Threat Model

Obscuro is different from traditional L1 or L2 solutions primarily because data is stored and processed privately in trusted execution environments, which brings a new set of threats. Compared to other L2 solutions, the decentralised nature of the POBI protocol also brings some new threats.

The main threat to any ledger technology is data corruption, also known as a safety failure. It could take the form of stealing assets, double spending assets, or, more generally, adding illegal entries. Leading blockchains solve this problem by implementing a Byzantine Fault Tolerant (BFT) consensus between independent parties and creating incentives to ensure that anyone who breaks the rules will not be rewarded or will even be penalised. The most extreme attack is a 51% Sybil attack, where the attacker somehow gains the majority of the decision power (computing power for proof of work or stake for proof of stake) and can rewrite the history. This attack manifests as replacing an existing valid transaction with a valid competing transaction. While the ledger remains logically valid, this is equivalent to stealing for the beneficiary of the first transaction. If the attacker tried to physically corrupt the ledger, everyone would ignore the invalid block. The best defence against this attack is to ensure that multiple independent powerful actors have no incentive to collude.

The general principle of the Obscuro protocol is that it reverts to the behaviour of a typical non-confidential blockchain in case of hacks on the TEE technology. In other words, the safety of the ledger does not depend on the hardness of the TEEs; instead, what happens is that attackers can read transactions and data. Also, Obscuro does not delegate safety to a single actor by planning to support TEEs from multiple hardware manufacturers. In case of severe attacks, there are multiple mitigation mechanisms in place, the ultimate being that the L2 ledger is frozen, and everyone has the chance to withdraw using balance proofs.

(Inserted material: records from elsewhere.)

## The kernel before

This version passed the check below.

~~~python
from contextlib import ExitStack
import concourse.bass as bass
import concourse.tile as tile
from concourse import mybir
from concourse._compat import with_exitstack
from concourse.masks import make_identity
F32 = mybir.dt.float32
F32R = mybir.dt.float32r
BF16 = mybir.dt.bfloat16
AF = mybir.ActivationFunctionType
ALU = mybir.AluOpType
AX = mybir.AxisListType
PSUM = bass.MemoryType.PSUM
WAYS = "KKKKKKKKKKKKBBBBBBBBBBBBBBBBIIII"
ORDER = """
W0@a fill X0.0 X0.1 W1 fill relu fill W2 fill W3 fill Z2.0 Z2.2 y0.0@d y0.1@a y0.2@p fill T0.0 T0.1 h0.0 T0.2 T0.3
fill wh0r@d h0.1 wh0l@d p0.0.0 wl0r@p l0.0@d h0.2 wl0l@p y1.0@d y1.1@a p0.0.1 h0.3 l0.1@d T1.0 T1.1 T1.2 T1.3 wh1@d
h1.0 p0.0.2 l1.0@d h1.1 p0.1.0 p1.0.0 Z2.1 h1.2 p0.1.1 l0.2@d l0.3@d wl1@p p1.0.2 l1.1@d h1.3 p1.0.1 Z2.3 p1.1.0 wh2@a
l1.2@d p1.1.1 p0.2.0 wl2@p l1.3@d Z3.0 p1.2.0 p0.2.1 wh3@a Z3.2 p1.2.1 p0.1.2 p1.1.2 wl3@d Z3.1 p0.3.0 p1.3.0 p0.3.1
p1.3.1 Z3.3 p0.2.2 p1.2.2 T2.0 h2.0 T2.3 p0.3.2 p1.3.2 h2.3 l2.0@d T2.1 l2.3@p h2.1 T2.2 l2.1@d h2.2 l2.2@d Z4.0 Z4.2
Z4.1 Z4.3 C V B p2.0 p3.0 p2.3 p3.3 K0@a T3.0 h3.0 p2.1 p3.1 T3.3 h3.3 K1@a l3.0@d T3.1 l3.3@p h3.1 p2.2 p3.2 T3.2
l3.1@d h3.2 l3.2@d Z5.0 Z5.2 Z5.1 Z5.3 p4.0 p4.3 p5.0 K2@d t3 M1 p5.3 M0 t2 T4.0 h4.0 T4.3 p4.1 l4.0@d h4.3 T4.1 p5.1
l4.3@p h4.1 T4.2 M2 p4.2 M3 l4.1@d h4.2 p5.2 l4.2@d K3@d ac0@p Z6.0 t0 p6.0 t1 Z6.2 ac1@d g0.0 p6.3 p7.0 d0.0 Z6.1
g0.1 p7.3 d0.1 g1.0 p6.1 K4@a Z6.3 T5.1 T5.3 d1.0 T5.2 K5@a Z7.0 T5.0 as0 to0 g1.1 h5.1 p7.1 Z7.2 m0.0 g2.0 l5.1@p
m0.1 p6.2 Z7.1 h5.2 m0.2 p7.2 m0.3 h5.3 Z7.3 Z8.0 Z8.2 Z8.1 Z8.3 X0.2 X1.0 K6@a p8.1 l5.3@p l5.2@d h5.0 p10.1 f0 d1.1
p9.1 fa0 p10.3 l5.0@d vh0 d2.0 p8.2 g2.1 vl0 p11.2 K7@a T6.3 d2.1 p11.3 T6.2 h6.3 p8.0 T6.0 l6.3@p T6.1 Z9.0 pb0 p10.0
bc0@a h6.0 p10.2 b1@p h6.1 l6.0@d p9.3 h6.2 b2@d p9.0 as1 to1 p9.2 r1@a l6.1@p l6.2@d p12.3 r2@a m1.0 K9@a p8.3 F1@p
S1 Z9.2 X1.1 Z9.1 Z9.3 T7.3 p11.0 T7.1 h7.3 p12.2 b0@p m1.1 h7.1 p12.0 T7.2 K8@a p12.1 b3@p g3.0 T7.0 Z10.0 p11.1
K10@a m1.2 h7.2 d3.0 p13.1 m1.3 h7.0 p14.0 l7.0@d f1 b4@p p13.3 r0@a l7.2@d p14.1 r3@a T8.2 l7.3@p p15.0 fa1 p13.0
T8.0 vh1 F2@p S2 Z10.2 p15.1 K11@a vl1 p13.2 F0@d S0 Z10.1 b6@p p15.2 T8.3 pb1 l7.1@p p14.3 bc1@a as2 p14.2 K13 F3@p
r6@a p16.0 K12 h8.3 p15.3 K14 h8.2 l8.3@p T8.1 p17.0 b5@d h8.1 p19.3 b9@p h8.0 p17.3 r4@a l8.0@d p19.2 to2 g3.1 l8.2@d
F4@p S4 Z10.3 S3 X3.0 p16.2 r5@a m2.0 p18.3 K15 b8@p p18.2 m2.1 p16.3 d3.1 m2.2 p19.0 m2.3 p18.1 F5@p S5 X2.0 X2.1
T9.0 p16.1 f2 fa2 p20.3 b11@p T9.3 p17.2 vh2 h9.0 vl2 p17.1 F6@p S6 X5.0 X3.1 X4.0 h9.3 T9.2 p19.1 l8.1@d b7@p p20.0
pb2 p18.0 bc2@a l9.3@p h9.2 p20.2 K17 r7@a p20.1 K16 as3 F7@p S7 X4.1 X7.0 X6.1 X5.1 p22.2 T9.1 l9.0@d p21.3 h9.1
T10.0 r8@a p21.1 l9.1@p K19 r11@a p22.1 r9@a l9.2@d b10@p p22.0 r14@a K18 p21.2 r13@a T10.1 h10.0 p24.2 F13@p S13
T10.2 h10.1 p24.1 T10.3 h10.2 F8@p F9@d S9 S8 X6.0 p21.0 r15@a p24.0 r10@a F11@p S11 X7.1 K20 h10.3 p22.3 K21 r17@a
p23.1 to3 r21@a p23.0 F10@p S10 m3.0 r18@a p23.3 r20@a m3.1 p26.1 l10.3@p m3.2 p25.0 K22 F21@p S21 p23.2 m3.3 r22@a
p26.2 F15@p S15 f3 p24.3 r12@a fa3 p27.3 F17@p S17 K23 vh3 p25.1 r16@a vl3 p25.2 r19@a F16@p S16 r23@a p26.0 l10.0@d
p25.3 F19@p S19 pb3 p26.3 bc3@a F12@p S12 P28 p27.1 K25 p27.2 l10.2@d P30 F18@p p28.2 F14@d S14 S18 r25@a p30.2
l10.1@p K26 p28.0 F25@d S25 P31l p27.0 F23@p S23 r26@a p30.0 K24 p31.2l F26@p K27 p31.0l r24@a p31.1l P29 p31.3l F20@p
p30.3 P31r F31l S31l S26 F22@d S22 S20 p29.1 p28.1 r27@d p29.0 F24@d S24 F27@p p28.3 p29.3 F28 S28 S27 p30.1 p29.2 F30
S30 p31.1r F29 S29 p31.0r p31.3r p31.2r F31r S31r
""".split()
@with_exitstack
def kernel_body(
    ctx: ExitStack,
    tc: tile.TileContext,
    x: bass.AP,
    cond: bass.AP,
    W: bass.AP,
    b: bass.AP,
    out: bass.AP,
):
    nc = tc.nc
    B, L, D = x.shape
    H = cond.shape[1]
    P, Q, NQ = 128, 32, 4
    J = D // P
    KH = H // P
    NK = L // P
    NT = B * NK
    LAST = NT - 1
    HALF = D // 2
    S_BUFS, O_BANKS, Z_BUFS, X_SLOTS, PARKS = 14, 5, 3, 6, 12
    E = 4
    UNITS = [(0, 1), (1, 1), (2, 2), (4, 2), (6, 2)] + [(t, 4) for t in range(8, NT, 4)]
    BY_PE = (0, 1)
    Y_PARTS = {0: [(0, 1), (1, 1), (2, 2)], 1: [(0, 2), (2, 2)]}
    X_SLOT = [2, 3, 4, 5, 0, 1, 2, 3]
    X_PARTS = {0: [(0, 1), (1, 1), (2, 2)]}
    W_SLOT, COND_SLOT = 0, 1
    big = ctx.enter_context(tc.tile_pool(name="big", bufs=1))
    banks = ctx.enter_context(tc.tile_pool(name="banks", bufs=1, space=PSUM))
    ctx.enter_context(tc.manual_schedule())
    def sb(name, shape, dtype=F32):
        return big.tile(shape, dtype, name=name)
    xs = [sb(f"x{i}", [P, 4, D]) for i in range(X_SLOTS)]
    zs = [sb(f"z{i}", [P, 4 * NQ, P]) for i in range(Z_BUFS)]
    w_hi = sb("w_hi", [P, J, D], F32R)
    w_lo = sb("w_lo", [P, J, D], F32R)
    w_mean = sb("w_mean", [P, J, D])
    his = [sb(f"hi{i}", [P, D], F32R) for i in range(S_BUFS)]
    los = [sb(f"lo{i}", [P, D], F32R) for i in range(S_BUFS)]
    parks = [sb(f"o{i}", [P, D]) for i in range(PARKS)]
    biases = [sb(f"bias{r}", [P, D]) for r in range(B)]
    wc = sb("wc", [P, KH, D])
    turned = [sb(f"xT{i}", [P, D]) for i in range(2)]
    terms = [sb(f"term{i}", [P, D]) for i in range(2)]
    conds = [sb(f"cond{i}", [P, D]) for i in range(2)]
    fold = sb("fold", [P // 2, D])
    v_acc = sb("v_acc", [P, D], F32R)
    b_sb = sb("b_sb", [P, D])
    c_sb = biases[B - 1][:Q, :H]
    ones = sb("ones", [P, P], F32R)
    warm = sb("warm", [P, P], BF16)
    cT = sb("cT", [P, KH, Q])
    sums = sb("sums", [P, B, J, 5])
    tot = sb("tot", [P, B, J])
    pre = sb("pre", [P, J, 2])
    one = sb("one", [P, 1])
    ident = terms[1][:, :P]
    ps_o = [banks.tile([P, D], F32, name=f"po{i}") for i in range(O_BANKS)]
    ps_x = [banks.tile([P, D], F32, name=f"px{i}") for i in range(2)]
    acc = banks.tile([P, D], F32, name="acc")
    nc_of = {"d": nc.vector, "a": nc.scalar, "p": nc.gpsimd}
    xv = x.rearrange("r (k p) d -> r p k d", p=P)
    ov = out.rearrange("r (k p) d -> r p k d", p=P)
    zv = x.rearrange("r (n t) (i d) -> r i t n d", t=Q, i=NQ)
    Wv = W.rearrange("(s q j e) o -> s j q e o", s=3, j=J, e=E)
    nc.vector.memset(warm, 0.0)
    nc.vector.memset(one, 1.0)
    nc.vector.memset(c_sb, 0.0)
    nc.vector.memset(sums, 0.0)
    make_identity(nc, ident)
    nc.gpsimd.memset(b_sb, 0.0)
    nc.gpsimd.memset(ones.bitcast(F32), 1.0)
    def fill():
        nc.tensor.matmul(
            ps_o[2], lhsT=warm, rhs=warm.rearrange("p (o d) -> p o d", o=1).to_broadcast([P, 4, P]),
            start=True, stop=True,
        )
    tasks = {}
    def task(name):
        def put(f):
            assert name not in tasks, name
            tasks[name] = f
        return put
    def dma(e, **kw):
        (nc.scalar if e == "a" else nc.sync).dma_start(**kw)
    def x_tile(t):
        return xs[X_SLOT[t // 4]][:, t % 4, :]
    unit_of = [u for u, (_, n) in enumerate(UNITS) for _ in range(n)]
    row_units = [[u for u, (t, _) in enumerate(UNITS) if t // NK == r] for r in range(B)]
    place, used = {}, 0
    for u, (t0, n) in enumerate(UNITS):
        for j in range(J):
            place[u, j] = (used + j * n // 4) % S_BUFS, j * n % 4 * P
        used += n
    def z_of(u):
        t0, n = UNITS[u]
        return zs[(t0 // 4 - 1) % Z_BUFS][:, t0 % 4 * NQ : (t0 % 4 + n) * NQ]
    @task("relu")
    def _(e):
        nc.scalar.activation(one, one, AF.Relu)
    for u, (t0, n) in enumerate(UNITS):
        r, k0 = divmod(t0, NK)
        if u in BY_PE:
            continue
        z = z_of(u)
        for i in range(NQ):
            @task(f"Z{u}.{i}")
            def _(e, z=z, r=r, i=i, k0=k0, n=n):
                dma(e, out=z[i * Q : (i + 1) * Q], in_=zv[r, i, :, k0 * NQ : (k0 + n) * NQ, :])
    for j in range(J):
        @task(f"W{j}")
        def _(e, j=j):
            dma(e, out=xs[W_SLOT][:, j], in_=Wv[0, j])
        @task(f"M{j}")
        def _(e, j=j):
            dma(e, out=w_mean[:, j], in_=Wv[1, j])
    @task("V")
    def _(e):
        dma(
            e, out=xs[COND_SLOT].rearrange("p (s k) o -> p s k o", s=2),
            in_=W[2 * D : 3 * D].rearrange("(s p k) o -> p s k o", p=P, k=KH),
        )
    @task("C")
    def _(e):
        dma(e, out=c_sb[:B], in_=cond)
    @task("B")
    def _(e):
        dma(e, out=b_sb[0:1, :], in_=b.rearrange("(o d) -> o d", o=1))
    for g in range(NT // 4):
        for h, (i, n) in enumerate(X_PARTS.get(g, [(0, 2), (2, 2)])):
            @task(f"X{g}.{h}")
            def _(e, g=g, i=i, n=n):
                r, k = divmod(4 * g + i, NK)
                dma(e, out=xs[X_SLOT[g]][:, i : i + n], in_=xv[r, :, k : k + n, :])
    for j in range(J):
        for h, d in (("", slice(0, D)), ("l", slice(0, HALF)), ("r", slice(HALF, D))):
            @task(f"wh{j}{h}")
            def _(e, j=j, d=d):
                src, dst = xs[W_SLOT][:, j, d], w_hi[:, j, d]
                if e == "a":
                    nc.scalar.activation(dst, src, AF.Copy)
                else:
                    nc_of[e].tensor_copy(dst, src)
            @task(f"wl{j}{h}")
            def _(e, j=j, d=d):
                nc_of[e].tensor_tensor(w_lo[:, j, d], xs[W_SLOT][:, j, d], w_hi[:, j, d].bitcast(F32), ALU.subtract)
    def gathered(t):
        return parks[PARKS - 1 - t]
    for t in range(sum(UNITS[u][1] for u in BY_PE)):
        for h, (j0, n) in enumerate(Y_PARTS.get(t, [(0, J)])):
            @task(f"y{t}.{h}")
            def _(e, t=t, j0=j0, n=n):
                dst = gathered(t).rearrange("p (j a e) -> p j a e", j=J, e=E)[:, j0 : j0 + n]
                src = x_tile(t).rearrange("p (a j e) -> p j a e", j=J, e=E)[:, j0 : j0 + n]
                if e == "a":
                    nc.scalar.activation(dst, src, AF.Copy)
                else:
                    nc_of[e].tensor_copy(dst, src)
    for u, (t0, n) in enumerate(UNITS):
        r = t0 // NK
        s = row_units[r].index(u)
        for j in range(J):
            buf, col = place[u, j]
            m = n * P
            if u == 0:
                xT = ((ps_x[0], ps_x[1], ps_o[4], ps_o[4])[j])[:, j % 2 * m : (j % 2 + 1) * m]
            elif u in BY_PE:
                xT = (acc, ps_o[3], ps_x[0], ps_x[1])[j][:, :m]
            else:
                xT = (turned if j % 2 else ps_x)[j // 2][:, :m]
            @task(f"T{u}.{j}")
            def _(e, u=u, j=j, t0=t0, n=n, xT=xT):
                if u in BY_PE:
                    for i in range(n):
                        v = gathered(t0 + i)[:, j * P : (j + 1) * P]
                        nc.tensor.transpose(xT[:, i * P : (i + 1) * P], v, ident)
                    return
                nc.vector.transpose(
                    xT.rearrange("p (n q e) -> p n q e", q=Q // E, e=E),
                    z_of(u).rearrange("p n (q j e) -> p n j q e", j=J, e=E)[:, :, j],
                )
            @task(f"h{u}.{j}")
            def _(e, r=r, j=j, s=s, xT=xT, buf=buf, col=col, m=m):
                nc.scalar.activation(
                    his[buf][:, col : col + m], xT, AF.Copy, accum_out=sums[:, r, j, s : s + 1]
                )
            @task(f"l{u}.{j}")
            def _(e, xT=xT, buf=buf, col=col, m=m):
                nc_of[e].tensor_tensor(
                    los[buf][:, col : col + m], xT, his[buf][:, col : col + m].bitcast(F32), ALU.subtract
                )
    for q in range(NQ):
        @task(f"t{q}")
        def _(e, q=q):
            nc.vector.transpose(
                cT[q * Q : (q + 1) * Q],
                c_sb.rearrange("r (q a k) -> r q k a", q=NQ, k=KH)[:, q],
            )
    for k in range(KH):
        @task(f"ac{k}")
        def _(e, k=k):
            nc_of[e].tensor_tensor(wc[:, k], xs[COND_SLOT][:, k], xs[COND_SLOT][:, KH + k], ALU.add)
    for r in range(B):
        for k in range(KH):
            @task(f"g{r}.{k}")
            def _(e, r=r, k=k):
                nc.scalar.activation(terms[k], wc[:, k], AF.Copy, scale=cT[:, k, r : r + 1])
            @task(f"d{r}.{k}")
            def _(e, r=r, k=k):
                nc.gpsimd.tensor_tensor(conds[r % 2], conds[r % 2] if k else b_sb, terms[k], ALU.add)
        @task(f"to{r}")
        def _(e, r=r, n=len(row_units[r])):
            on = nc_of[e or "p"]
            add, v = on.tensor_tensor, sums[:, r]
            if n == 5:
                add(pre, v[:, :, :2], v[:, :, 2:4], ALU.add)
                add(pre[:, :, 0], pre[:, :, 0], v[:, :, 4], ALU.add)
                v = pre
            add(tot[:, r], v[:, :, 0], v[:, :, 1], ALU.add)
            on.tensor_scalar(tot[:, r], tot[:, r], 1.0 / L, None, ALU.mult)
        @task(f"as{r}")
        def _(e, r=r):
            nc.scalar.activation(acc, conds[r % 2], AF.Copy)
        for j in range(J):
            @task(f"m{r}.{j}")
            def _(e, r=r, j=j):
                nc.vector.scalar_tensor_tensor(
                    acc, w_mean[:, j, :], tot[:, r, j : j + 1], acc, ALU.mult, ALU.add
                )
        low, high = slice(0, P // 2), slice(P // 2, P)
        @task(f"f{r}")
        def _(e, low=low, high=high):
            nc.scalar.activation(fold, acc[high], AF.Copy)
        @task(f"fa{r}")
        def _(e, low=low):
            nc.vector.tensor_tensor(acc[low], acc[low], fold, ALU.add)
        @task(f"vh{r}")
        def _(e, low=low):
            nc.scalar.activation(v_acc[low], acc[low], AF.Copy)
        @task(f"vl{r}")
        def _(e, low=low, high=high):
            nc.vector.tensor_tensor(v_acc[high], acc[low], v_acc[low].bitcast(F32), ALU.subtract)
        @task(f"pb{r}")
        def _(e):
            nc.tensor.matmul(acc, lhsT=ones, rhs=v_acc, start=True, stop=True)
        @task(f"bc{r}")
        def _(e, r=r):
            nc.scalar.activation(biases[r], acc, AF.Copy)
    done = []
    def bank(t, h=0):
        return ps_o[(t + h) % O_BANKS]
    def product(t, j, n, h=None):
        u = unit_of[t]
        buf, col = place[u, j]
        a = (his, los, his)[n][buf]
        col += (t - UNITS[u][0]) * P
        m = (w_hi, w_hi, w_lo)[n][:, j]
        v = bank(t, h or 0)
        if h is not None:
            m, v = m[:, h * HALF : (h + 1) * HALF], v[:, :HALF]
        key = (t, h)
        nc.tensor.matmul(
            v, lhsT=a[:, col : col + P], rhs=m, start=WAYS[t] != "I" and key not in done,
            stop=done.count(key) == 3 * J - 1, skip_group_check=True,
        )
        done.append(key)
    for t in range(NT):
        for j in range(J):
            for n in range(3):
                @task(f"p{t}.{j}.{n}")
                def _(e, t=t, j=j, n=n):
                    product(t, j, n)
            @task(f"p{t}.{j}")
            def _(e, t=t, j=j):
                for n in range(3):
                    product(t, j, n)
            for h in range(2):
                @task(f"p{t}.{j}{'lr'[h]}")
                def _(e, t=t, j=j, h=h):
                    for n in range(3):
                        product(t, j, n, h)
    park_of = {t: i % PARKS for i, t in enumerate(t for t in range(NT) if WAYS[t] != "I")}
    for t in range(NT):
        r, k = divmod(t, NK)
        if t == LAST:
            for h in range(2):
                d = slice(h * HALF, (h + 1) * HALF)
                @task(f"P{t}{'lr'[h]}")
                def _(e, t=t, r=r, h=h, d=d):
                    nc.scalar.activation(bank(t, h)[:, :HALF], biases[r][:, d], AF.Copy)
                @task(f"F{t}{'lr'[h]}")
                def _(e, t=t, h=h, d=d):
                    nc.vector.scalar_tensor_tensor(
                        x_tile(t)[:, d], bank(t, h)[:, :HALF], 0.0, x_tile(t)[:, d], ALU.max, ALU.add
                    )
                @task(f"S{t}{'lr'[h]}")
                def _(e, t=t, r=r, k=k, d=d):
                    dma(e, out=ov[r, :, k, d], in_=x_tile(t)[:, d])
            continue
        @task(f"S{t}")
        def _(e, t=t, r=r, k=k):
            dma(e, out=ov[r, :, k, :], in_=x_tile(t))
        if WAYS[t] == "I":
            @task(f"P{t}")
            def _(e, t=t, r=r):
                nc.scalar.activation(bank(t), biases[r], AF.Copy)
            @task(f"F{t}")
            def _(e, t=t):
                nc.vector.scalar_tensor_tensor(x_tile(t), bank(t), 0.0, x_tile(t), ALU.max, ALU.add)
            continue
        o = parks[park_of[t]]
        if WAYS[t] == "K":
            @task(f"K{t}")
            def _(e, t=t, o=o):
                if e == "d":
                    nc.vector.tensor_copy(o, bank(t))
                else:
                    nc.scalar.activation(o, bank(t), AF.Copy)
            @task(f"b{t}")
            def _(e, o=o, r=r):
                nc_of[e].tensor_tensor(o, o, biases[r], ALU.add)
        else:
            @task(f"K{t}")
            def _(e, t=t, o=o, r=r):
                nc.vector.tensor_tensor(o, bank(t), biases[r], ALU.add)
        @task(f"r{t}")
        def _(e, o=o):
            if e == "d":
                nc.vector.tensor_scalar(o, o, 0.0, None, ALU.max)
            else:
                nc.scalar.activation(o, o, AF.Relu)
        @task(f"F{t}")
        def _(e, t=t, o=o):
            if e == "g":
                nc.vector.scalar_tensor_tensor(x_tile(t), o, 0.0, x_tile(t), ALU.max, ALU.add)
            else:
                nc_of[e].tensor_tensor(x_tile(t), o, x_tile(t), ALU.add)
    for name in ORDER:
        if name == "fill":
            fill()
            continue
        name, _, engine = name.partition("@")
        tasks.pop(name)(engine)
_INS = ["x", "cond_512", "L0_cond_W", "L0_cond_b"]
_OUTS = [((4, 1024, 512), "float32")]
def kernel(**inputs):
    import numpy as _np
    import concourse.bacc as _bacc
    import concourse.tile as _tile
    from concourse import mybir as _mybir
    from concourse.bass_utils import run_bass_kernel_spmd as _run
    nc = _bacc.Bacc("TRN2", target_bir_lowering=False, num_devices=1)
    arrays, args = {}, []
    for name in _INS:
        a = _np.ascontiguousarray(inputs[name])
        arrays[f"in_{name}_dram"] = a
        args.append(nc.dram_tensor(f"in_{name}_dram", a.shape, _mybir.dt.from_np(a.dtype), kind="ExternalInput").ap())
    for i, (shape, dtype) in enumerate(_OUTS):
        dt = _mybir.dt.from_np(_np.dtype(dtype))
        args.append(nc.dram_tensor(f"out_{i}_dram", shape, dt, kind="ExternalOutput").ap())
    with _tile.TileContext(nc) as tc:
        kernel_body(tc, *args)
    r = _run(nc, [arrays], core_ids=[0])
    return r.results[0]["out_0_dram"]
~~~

Obscuro achieves data availability in the same way as all the other rollup solutions; the L1 is the source of data truth for the L2 network. Any L2 node with a valid TEE in possession of the shared secret can download the rollup chain from the L1, calculate the entire state inside its encrypted memory, and at the same time validate all transactions.

The following sections analyse the different threats against the Obscuro protocol.

Threats to the TEE TechnologyPermalink

The Obscuro design considers that the TEE technology and the program inside are not easily hackable, so the protocol is not optimised to handle them. Attacks on TEEs have occurred in laboratories, so a secondary but essential concern is to prevent ultra-sophisticated actors with the ability to hack this technology from stealing funds or breaking the integrity of the ledger.

The threat model of Obscuro is that sophisticated attackers run an Aggregator node on a machine with a TEE they control, have access to the master seed and the entire ledger, and run any possible attack on it, including attacks on the physical CPU.

Assuming that such attacks are successful, the attacker can limit themselves to read-level access or an attempt to corrupt the ledger using a write-level attack.

Read-Level AttacksPermalink

Read-level hacks happen when the attacker can extract some information from the TEE. This threat is specific to confidential blockchains.

The only way to defend against these attacks is to carefully audit the code and keep the Attestation Constraints up to date. If this attacker is discreet, the information leak can continue until a software patch is published or until new hardware that removes this attack is released.

Another way to defend against it which will be considered in future versions, is to implement a scheme similar to key rotations.

The least severe read attack is a side-channel where the attacker can find information about a specific transaction. The most severe is when the attacker can extract the master secret and read all present and future transactions.

If such an attack is successful, the network is equivalent to the behaviour of a typical public blockchain where all transactions are public, and MEV is possible.